Thanks for the links, it looks interesting and I’ll need to do some reading. The quick gamma check I did in gmic is:
gmic Dia_10.tif k. n 0,255 negate apply_gamma 0.45

And here is a reduced crop of the output (I’m assuming you don’t mind me displaying it here):

The article about decorrelation says:
“The algorithm therefore assumes that in the density domain the contribution of the image forming dyes on the film to IR response is linear”

It looks as though your IR is quite correlated to the red channel by matching geometric mean:

But even then, it’s probably still better to variance smooth the IR (variance_patch 11 shows the marks quite clearly) and subtract.

garagecoder · December 7, 2021, 2:08pm

Using the red channel, I managed to get this far:

I cheated using some of my own filters in g’mic plus another to set geometric mean:
gmic Dia_10.tif k[0,-1] channels.. 0 set_mean 0.5 gcd_fmean_local 3,2 sub n 0,1 pow 3

set_mean : skip ${1=0.5},${2=0}
  if $2==-1
    m "_func : pow -1 sub 1" m "_finv : add 1 pow -1"
  elif $2==0
    m "_func : log" m "_finv : exp"
  elif $2==1
    m "_func : skip 0" m "_finv : skip 0"
  elif $2==2
    m "_func : sqr" m "_finv : sqrt"
  fi
  repeat $! l[$>]
    m={[im,iM]} n 0.002,0.998 ($1) _func *.. {i/ia#0} rm. _finv n $m
  endl done
  uncommand _func,_finv

olma · December 7, 2021, 2:49pm

Thanks, the result looks basically perfect.

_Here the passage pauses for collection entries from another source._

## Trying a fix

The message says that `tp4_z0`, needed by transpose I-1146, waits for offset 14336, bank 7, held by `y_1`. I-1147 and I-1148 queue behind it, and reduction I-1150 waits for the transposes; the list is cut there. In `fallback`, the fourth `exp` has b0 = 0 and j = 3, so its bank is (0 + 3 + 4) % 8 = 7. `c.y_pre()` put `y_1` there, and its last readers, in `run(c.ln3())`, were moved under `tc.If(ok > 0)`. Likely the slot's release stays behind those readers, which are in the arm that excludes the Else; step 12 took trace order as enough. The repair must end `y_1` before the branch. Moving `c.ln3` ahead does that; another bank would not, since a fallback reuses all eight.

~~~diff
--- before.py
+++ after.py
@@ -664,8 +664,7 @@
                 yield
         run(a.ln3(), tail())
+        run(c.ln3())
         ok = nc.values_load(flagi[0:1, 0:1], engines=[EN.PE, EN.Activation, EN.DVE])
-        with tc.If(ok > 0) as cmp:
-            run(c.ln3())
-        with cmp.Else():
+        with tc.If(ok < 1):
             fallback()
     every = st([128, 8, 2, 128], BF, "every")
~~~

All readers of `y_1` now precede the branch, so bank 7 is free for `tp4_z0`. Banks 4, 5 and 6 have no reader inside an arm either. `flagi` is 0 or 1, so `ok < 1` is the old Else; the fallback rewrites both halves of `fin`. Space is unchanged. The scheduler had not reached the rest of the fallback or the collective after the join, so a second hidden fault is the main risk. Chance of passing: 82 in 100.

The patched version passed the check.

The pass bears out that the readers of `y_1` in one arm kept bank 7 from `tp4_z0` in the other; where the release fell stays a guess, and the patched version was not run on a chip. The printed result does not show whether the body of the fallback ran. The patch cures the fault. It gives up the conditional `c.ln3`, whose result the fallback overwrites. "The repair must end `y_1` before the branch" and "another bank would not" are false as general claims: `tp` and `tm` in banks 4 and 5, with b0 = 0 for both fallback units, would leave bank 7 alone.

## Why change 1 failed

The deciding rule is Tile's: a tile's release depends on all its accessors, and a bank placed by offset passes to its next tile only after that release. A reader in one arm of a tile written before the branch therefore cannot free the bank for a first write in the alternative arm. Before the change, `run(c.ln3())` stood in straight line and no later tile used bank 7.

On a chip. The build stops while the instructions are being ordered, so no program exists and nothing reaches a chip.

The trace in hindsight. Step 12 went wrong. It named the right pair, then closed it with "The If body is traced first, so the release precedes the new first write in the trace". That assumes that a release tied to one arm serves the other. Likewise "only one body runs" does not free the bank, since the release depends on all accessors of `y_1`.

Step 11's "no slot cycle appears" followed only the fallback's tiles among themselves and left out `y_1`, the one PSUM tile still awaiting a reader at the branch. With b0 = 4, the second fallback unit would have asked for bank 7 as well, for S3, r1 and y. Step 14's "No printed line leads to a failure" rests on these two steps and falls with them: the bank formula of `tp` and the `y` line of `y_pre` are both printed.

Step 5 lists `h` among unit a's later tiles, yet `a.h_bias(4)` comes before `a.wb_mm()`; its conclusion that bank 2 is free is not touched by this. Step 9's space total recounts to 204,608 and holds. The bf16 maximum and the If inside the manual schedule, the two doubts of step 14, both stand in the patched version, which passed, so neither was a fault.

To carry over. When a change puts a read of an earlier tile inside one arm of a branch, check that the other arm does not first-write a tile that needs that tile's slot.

I’ll take my time to decipher your script and I’ll try to apply it to my slides!

garagecoder · December 7, 2021, 3:10pm

No problem, there’s still a lot of work for you to do but it’s a start

Describing the above technique in words (with IR and red channel images):

Set both images geometric mean = 0.5
Square the values of each image
Divide each image by a gaussian filtered copy (small radius, may need to add an epsilon to avoid div by zero)
Square root values of each image
Subtract them (image difference)

For viewing only: normalize and apply exponent (a threshold won’t care about that anyway)

Explanation about the squaring: it makes it ~quadratic mean, but the ideal I think would be patch maximum, so you could use exp and log rather than sqr and sqrt, just be careful with value ranges…

Reptorian · December 7, 2021, 4:32pm

@garagecoder Just one little thing of note. Don’t use m,n as variable names. It would be easier to understand if they weren’t already names for command. That’s why in my G’MIC script, I avoid doing that.